For the n-MOSFET in Figure 10(a) , the SS of the monolayer black arsenic degraded to 89 mV/dec and 84 mV/dec in the armchair direction and zigzag direction. On the other hand, the case of monolayer black phosphor, the SS deteriorated the most (104 mV/dec) in the armchair, but still showed good SS value (69 mV/dec) in the zigzag direction. For the p-MOSFET in Figure 10(b), the clear dependence of SS on the transport direction is confirmed in the case of the black arsenic-based device.
SS are significantly degraded in the armchair direction (116 mV/dec), but the rate of degradation in the zigzag direction is minimal (72 mV/dec). For single-layer black phosphor p-MOSFETs, SS is about 95 mV/dec in the armchair direction and about 67 mV/dec in the zig-zag direction. According to previous papers [25, 26], scaling has a stronger effect on monolayer black phosphors in the armchair direction for n- and p-MOSFETs due to the increased tunneling current below the potential barrier.

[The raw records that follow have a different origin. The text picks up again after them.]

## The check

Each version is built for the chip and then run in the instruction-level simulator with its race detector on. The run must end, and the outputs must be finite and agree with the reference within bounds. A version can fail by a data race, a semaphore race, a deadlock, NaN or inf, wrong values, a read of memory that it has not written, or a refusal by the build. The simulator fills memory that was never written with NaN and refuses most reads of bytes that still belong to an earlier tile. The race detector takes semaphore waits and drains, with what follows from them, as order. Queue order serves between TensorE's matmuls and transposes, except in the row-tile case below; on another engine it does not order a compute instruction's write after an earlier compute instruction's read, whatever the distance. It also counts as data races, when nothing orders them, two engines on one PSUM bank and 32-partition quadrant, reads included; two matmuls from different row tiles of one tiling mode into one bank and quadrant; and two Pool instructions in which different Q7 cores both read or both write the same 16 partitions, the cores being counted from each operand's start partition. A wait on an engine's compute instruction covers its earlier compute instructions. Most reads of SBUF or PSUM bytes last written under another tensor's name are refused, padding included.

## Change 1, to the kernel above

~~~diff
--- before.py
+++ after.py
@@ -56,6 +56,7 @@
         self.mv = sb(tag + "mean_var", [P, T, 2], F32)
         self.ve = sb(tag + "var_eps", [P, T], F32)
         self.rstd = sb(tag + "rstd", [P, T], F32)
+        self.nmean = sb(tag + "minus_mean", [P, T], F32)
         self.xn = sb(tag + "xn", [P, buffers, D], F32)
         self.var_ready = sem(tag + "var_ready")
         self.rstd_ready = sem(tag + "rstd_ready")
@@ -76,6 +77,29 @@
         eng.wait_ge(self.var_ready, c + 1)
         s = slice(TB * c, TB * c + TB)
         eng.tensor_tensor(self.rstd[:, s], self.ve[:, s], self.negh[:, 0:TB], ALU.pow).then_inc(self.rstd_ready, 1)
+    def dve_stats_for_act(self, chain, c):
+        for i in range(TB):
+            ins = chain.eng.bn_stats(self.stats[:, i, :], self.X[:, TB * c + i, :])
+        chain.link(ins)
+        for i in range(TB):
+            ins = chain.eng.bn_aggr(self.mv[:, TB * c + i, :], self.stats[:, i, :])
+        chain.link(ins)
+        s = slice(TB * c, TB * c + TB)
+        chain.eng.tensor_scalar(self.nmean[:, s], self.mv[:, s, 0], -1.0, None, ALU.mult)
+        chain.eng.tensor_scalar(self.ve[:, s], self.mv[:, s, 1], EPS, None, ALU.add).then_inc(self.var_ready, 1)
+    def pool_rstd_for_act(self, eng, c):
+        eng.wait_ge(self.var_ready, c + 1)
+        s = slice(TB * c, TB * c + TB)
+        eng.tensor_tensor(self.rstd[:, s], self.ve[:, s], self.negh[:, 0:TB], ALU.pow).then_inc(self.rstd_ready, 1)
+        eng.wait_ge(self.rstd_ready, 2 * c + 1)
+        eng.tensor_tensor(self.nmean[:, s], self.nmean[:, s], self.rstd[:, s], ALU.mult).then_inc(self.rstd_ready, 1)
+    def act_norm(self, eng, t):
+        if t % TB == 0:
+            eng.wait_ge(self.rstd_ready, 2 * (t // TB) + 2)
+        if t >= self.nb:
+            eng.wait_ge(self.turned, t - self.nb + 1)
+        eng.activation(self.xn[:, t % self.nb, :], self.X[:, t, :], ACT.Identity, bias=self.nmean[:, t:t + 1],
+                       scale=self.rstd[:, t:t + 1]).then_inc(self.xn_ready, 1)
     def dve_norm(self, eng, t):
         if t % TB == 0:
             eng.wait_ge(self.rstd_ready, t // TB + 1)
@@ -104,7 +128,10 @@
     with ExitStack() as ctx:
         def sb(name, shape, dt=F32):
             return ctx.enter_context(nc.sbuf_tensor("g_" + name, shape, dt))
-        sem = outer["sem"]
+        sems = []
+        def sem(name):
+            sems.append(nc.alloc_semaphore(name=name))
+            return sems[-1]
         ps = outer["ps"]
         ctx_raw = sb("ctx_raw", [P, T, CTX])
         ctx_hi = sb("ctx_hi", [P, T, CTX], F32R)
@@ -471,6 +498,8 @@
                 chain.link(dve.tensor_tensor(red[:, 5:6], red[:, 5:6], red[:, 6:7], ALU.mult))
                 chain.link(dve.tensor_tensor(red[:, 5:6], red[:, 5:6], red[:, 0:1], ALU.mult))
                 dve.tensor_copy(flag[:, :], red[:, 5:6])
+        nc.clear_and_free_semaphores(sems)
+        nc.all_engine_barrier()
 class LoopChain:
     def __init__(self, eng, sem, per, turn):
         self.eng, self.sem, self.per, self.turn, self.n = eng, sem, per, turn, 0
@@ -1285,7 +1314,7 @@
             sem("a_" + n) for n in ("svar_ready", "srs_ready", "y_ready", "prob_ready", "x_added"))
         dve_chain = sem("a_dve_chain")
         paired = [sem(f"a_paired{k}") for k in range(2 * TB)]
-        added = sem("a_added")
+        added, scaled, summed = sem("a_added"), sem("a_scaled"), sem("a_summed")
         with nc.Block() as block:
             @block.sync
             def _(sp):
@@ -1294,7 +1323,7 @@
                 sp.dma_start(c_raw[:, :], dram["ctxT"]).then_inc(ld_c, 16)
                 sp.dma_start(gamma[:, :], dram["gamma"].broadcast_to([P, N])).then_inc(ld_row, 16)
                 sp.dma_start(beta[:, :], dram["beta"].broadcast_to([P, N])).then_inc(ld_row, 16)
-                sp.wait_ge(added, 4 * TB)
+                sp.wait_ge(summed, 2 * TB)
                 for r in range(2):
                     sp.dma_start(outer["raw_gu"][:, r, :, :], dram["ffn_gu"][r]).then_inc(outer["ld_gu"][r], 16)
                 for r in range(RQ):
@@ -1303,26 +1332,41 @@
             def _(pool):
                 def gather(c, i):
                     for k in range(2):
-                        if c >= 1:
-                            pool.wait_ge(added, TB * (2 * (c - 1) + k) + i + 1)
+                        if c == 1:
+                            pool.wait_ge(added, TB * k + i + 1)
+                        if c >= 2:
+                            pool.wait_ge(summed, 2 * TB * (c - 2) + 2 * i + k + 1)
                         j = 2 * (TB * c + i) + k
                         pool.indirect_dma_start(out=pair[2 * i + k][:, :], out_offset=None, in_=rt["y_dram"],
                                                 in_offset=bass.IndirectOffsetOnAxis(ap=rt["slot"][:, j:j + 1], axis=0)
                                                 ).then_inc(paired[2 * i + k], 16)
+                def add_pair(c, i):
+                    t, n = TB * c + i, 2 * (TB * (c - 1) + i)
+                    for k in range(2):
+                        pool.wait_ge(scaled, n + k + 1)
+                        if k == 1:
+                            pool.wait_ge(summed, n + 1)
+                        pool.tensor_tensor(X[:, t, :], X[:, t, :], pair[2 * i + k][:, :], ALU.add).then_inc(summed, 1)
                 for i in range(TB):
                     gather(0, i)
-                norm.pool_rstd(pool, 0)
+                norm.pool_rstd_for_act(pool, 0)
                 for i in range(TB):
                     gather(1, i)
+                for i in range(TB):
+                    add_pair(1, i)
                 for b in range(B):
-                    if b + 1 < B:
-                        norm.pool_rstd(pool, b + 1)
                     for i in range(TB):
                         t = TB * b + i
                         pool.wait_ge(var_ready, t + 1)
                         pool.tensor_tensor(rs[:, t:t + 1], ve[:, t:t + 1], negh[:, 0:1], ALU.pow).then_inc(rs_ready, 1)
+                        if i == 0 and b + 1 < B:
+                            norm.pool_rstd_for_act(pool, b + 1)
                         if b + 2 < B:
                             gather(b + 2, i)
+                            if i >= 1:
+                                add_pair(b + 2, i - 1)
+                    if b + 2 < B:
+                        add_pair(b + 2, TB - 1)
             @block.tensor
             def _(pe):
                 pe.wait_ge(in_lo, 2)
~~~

This not only makes the ratio of the TN current (~73%) higher, but also has a worse SS than in the zigzag direction. Therefore, most of the IOFF (~99%) arises from the TN current (dashed red), as seen in the pie chart. In the monolayer black arsenic-based device, the TN current from the Γ valley has a similar dependence on the transport direction in both n- and p-MOSFETs, which has a high TN current in the armchair direction and a low TN current in the zigzag direction. .
Decent SS is still possible in monolayer black phosphorene MOSFETs by tuning the transport direction in the direction of the heavy transport mass of the valley Γ. VB edge profiles along with the corresponding energy and current density transmitted from each valley for single-layer 7 nm gate-length arsenic p-MOSFETs in the off-state in (c) armchair and (d) zigzag directions.
Conclusion
Thickness-Modulated Semiconductor-Enabled Field-Effect Transistors at the Arsenic Transition Metal,” Scientific Reports.